Related Experiment Videos
A comparison of microbial dose-response models fitted to human data
Hojin Moon1, James J Chen, David W Gaylor
1Division of Biometry and Risk Assessment, National Center for Toxicological Research, 3900 NCTR Road, Jefferson, AR 72079, USA.
Regulatory Toxicology and Pharmacology : RTP
|September 29, 2004
Summary
For microbial risk assessment, two-parameter dose-response models adequately capture uncertainty, similar to three-parameter models. This suggests simpler models may suffice for human microbial exposure data analysis.
Area of Science:
- Microbiology
- Toxicology
- Risk Assessment
Background:
- Mathematical models are crucial for microbial risk assessment.
- Human volunteer studies provide essential infectivity and illness data for pathogens.
- Evaluating model variability is key to determining appropriate complexity for dose-response data.
Purpose of the Study:
- To assess variability among eight mathematical dose-response models for microbial risk assessment.
- To determine if two-parameter models are sufficient or if three-parameter models are generally required for human microbial dose-response data.
- To evaluate model performance using estimated effective dose levels (ED01 and ED10).
Main Methods:
- Utilized infectivity and illness data from published human volunteer studies.

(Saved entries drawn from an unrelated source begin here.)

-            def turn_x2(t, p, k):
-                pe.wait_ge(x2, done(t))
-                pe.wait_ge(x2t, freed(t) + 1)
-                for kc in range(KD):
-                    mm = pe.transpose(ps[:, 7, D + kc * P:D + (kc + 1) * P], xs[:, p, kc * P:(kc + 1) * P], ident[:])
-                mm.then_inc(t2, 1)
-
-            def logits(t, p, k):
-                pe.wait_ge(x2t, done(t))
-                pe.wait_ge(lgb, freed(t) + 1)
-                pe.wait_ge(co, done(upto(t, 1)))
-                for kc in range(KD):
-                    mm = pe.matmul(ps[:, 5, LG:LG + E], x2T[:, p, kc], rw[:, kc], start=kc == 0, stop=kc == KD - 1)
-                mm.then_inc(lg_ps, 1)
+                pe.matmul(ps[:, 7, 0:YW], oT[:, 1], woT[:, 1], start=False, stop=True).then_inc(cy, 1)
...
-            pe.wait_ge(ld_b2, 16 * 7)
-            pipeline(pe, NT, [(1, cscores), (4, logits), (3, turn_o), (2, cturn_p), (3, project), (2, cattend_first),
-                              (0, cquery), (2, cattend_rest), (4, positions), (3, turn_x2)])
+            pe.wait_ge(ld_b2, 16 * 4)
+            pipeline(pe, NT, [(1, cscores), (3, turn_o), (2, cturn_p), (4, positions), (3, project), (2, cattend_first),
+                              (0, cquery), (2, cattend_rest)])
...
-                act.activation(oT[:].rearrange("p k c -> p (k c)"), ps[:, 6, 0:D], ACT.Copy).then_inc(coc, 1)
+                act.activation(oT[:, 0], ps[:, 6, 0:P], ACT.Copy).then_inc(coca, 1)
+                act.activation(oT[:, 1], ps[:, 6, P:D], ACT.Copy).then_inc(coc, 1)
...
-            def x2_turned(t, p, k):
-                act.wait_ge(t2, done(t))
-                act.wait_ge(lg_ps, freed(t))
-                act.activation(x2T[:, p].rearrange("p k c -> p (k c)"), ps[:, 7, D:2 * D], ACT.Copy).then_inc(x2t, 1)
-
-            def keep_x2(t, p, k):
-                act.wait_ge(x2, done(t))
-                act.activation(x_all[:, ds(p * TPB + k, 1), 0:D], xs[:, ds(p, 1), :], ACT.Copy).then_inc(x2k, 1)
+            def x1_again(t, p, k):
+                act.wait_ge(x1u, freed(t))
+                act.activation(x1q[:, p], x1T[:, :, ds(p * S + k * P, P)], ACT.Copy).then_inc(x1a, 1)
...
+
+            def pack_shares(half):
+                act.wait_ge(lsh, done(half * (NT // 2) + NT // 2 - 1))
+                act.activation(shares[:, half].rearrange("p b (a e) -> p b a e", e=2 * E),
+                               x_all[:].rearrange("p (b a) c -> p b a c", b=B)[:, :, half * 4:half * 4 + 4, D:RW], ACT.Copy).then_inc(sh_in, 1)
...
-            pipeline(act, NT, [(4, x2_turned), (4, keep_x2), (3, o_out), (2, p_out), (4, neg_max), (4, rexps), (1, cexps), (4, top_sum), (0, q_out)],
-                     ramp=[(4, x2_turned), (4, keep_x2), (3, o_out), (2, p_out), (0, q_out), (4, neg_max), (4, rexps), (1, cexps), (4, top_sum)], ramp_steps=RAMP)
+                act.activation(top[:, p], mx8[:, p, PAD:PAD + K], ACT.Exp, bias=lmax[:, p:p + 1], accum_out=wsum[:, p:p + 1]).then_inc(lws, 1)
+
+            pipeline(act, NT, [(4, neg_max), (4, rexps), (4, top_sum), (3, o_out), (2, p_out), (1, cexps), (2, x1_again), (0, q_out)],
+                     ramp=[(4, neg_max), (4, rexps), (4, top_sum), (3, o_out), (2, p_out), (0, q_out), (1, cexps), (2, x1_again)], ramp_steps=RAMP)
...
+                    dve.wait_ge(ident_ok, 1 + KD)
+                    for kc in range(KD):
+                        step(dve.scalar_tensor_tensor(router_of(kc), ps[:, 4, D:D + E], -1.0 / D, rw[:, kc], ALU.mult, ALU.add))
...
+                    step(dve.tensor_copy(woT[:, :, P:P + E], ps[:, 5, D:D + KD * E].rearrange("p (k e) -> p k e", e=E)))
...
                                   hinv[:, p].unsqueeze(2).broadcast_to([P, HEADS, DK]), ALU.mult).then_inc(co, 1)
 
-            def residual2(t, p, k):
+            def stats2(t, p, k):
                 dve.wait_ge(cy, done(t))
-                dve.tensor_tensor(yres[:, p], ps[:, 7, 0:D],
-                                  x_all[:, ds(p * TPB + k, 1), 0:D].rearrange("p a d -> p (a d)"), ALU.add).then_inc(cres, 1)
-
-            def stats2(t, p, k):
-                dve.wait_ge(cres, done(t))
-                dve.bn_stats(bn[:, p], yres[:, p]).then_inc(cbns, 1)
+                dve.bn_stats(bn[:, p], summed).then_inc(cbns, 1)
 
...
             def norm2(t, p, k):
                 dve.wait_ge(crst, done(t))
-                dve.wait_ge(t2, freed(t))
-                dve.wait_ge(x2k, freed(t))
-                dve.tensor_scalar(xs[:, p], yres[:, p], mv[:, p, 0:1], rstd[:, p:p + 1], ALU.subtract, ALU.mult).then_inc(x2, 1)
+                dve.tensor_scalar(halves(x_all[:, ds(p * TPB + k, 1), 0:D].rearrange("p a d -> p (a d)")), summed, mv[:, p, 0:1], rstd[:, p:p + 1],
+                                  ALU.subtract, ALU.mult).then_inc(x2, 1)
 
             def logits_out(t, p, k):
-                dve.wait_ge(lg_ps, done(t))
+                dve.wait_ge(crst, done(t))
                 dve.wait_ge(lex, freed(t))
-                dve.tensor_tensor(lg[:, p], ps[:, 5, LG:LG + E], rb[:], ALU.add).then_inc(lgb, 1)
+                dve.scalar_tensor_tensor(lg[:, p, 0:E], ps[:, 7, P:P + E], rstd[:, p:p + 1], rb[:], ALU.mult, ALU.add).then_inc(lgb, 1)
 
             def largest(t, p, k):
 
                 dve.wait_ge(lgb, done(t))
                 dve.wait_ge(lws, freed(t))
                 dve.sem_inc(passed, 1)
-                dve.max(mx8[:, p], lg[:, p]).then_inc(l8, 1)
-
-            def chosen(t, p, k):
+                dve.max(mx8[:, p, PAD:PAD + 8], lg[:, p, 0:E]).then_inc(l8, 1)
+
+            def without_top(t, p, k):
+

- Compared eight mathematical dose-response models.
- Measured model variability using estimated ED01s and ED10s, representing 1-10% risk levels.
- Investigated the ranking of ED01 and ED10 values across different models.
Main Results:
- Two-parameter models captured comparable uncertainty to three-parameter models for the examined microbial dose-response data.
- No single "best" two-parameter model was identified, but relative behaviors were elucidated.
- The findings reinforced model uncertainty analysis using multiple two-parameter models.
Conclusions:
- Two-parameter models appear adequate for representing uncertainty in human microbial dose-response data.
- Simpler models may be suitable for microbial risk assessment, reducing complexity without sacrificing significant uncertainty estimation.
- Further insights into the comparative performance of two-parameter models were gained.